Supplementary resources:
- R Markdown: The Definitive Guide,
- R markdown cheat sheet,
- RStudio: Bibliographies and Citations,
- Yan Holtz: Pimp my RMD - a few tips for R Markdown,
- Kieran Healy: Plain text, papers, pandoc,
- Create Awesome HTML Table with knitr::kable and kableExtra
In this workshop the focus is on getting all the stuff out of R. We will cover how to create html (such as this), pdf (like a LaTeX document) or Word output from R, or how to get just individual results, such as regression tables. Communicating research is a fundamental part of the (academic) research process.

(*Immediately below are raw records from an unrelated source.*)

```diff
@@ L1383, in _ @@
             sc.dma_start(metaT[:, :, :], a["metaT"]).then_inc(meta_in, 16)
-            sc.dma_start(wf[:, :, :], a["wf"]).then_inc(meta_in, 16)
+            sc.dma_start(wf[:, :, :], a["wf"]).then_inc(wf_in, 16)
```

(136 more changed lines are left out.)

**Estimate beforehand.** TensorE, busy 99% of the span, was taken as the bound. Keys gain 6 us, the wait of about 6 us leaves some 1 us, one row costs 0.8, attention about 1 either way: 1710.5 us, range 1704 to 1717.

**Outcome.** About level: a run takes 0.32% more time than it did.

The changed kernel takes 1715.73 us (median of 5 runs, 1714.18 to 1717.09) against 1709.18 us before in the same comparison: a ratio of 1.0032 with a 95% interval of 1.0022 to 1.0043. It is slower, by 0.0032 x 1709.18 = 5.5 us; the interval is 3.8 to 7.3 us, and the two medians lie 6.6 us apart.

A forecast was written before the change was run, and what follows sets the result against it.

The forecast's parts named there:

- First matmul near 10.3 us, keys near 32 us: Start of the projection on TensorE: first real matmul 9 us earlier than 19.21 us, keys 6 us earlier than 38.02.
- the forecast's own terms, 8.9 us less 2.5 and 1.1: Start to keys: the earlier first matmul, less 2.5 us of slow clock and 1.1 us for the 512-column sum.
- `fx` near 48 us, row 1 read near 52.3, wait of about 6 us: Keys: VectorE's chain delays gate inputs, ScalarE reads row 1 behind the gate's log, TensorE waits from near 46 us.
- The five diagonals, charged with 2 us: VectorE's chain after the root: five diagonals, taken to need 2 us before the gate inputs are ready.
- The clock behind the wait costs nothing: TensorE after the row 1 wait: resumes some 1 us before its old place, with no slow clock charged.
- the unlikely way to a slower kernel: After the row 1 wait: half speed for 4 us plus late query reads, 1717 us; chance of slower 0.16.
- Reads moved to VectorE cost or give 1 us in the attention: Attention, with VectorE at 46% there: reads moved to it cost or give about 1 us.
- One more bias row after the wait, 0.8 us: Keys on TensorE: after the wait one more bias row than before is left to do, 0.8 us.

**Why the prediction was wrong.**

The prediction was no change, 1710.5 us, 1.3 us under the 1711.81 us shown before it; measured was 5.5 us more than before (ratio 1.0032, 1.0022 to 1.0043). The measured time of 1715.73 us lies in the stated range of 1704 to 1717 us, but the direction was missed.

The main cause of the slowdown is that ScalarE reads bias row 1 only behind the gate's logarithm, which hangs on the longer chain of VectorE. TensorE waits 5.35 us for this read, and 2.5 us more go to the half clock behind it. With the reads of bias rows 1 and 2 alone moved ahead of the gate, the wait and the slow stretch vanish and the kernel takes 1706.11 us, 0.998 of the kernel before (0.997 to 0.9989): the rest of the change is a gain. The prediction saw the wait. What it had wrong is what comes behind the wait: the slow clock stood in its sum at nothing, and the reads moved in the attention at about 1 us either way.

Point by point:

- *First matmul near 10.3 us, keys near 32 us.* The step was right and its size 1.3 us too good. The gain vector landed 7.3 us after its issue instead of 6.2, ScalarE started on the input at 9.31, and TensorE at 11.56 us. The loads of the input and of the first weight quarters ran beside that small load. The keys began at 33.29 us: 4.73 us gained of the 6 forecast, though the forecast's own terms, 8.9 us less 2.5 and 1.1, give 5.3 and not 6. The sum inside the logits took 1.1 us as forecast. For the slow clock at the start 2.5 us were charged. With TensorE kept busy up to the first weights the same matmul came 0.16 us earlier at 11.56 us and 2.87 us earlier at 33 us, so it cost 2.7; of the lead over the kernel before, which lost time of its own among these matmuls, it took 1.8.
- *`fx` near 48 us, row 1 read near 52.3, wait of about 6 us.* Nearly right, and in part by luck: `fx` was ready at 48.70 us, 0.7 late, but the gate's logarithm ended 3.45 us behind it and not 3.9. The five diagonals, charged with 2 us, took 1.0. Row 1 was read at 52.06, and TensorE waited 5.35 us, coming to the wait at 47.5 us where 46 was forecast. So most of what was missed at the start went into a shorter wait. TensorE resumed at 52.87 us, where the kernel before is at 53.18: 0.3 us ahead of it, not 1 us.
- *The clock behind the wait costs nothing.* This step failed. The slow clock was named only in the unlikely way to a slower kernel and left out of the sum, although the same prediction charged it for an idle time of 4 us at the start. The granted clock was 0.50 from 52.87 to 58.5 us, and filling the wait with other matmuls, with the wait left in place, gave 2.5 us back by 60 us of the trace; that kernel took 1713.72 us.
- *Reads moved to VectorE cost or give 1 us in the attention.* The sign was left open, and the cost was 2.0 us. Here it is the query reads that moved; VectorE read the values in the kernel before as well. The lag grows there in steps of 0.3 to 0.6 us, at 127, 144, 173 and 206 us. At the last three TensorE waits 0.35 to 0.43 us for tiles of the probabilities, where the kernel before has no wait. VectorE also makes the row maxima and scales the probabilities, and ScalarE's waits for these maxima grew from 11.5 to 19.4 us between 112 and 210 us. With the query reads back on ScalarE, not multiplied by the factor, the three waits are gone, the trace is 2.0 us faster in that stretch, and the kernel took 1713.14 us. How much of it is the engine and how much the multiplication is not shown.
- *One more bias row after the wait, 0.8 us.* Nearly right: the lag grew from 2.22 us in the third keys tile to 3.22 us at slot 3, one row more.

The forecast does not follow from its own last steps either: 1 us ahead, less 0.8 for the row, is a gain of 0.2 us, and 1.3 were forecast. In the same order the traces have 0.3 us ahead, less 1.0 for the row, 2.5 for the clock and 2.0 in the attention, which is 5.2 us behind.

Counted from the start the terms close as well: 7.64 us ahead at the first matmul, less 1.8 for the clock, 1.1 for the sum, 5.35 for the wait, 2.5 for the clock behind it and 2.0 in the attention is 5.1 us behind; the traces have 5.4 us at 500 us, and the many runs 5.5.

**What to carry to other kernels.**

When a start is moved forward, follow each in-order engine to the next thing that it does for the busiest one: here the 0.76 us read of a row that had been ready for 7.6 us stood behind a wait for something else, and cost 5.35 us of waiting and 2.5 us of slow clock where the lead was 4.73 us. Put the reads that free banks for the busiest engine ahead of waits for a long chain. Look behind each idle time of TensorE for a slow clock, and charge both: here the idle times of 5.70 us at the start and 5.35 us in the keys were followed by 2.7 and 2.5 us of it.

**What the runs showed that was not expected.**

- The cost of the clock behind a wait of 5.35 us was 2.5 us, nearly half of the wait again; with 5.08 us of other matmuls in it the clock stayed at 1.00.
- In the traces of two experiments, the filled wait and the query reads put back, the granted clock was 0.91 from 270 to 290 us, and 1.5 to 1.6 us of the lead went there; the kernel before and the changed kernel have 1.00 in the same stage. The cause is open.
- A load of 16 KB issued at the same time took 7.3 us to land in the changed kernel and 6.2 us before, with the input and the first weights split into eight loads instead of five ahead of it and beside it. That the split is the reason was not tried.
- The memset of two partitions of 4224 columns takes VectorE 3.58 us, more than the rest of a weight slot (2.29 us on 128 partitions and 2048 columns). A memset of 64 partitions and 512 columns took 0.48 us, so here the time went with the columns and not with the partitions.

Markdown is a simple, easy to read and easy to write language that was created initially as a text-to-HTML tool. The Markdown syntax is straightforward and easy to memorize. Let’s take a look at the basics.
Adding headers
# Header 1
## Header 2
### Header 3
#### Header 4
##### Header 5
###### Header 6
To add bold, italics or their combination:
*italics* or _italics_
**bold** or __bold__
italics or italics
bold or bold
Add linebreaks with two empty spaces + enter. A single enter just adds a newline.
Create lists easily:
unordered list
- item1
- item2
+ subitem1
+ subitem2
or
* item1
* item2
+ subitem1
+ subitem2
ordered lists
1. first item
2. second item
2.1 subitem
2.2 subitem
nordered list
or
ordered lists
Add images: 
You can create a new R Markdown document from the File > New File > R Markdown...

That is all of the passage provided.